* What you are asked to do
Nothing in the data may be altered; the answer is a verbatim copy of it.

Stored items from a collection
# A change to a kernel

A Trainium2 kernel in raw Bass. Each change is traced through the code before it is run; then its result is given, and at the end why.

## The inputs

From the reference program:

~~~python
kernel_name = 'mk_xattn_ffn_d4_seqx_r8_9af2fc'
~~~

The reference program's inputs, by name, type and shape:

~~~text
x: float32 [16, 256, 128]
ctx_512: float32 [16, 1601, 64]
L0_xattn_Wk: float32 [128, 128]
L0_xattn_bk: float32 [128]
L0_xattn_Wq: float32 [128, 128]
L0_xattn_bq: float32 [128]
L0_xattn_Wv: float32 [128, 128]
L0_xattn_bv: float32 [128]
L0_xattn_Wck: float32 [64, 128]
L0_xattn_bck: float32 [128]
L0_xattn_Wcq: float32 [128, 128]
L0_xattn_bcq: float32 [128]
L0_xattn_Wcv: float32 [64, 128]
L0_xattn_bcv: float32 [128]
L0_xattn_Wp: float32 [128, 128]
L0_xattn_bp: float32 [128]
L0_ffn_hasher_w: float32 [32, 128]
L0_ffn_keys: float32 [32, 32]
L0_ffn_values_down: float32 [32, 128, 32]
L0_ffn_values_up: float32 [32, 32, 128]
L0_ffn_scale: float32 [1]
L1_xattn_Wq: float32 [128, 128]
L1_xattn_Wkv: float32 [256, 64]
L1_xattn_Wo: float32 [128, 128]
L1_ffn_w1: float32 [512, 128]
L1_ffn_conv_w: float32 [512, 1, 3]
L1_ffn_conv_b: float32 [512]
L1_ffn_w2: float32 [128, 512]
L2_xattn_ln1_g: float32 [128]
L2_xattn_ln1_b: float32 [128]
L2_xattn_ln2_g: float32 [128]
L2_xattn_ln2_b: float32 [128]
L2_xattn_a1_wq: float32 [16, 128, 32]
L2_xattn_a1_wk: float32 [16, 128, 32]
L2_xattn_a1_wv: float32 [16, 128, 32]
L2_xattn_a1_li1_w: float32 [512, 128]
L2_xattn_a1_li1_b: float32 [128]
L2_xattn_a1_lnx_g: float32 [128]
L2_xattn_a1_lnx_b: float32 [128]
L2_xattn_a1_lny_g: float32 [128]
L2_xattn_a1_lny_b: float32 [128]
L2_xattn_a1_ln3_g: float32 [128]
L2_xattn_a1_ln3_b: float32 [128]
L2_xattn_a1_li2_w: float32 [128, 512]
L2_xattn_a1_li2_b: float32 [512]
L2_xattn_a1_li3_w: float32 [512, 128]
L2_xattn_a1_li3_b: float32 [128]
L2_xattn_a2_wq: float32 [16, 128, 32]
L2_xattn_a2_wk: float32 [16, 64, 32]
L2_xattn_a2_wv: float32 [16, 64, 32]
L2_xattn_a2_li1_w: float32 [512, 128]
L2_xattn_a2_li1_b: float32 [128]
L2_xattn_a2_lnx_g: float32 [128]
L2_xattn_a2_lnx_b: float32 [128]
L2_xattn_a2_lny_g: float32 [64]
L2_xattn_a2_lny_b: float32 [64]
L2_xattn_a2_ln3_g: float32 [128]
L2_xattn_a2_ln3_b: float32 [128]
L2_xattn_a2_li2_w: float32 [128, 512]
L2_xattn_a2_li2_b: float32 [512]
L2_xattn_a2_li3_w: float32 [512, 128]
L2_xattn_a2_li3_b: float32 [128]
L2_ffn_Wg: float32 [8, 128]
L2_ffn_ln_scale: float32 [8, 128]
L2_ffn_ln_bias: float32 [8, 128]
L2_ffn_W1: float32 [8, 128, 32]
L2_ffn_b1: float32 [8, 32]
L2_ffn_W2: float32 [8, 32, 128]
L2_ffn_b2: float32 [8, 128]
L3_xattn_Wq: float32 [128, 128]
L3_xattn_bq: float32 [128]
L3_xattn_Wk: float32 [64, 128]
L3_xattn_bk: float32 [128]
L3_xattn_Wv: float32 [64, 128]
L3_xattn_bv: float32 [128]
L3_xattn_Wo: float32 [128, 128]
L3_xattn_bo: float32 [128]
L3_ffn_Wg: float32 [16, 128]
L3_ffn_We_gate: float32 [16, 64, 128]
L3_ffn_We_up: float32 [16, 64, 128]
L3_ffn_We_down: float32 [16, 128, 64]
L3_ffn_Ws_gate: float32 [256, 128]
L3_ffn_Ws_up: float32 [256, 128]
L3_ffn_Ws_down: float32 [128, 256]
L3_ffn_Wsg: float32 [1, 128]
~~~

* Finished exercise
# A change to a kernel

A Trainium2 kernel in raw Bass. Each change is traced through the code before it is run; then its result is given, and at the end why.

## The inputs

From the reference program:

~~~python
kernel_name = 'mk_xattn_ffn_d4_seqx_r8_9af2fc'
~~~

The reference program's inputs, by name, type and shape:

~~~text
x: float32 [16, 256, 128]
ctx_512: float32 [16, 1601, 64]
L0_xattn_Wk: float32 [128, 128]
L0_xattn_bk: float32 [128]
L0_xattn_Wq: float32 [128, 128]
L0_xattn_bq: float32 [128]
L0_xattn_Wv: float32 [128, 128]
L0_xattn_bv: float32 [128]
L0_xattn_Wck: float32 [64, 128]
L0_xattn_bck: float32 [128]
L0_xattn_Wcq: float32 [128, 128]
L0_xattn_bcq: float32 [128]
L0_xattn_Wcv: float32 [64, 128]
L0_xattn_bcv: float32 [128]
L0_xattn_Wp: float32 [128, 128]
L0_xattn_bp: float32 [128]
L0_ffn_hasher_w: float32 [32, 128]
L0_ffn_keys: float32 [32, 32]
L0_ffn_values_down: float32 [32, 128, 32]
L0_ffn_values_up: float32 [32, 32, 128]
L0_ffn_scale: float32 [1]
L1_xattn_Wq: float32 [128, 128]
L1_xattn_Wkv: float32 [256, 64]
L1_xattn_Wo: float32 [128, 128]
L1_ffn_w1: float32 [512, 128]
L1_ffn_conv_w: float32 [512, 1, 3]
L1_ffn_conv_b: float32 [512]
L1_ffn_w2: float32 [128, 512]
L2_xattn_ln1_g: float32 [128]
L2_xattn_ln1_b: float32 [128]
L2_xattn_ln2_g: float32 [128]
L2_xattn_ln2_b: float32 [128]
L2_xattn_a1_wq: float32 [16, 128, 32]
L2_xattn_a1_wk: float32 [16, 128, 32]
L2_xattn_a1_wv: float32 [16, 128, 32]
L2_xattn_a1_li1_w: float32 [512, 128]
L2_xattn_a1_li1_b: float32 [128]
L2_xattn_a1_lnx_g: float32 [128]
L2_xattn_a1_lnx_b: float32 [128]
L2_xattn_a1_lny_g: float32 [128]
L2_xattn_a1_lny_b: float32 [128]
L2_xattn_a1_ln3_g: float32 [128]
L2_xattn_a1_ln3_b: float32 [128]
L2_xattn_a1_li2_w: float32 [128, 512]
L2_xattn_a1_li2_b: float32 [512]
L2_xattn_a1_li3_w: float32 [512, 128]
L2_xattn_a1_li3_b: float32 [128]
L2_xattn_a2_wq: float32 [16, 128, 32]
L2_xattn_a2_wk: float32 [16, 64, 32]
L2_xattn_a2_wv: float32 [16, 64, 32]
L2_xattn_a2_li1_w: float32 [512, 128]
L2_xattn_a2_li1_b: float32 [128]
L2_xattn_a2_lnx_g: float32 [128]
L2_xattn_a2_lnx_b: float32 [128]
L2_xattn_a2_lny_g: float32 [64]
L2_xattn_a2_lny_b: float32 [64]
L2_xattn_a2_ln3_g: float32 [128]
L2_xattn_a2_ln3_b: float32 [128]
L2_xattn_a2_li2_w: float32 [128, 512]
L2_xattn_a2_li2_b: float32 [512]
L2_xattn_a2_li3_w: float32 [512, 128]
L2_xattn_a2_li3_b: float32 [128]
L2_ffn_Wg: float32 [8, 128]
L2_ffn_ln_scale: float32 [8, 128]
L2_ffn_ln_bias: float32 [8, 128]
L2_ffn_W1: float32 [8, 128, 32]
L2_ffn_b1: float32 [8, 32]
L2_ffn_W2: float32 [8, 32, 128]
L2_ffn_b2: float32 [8, 128]
L3_xattn_Wq: float32 [128, 128]
L3_xattn_bq: float32 [128]
L3_xattn_Wk: float32 [64, 128]
L3_xattn_bk: float32 [128]
L3_xattn_Wv: float32 [64, 128]
L3_xattn_bv: float32 [128]
L3_xattn_Wo: float32 [128, 128]
L3_xattn_bo: float32 [128]
L3_ffn_Wg: float32 [16, 128]
L3_ffn_We_gate: float32 [16, 64, 128]
L3_ffn_We_up: float32 [16, 64, 128]
L3_ffn_We_down: float32 [16, 128, 64]
L3_ffn_Ws_gate: float32 [256, 128]
L3_ffn_Ws_up: float32 [256, 128]
L3_ffn_Ws_down: float32 [128, 256]
L3_ffn_Wsg: float32 [1, 128]
~~~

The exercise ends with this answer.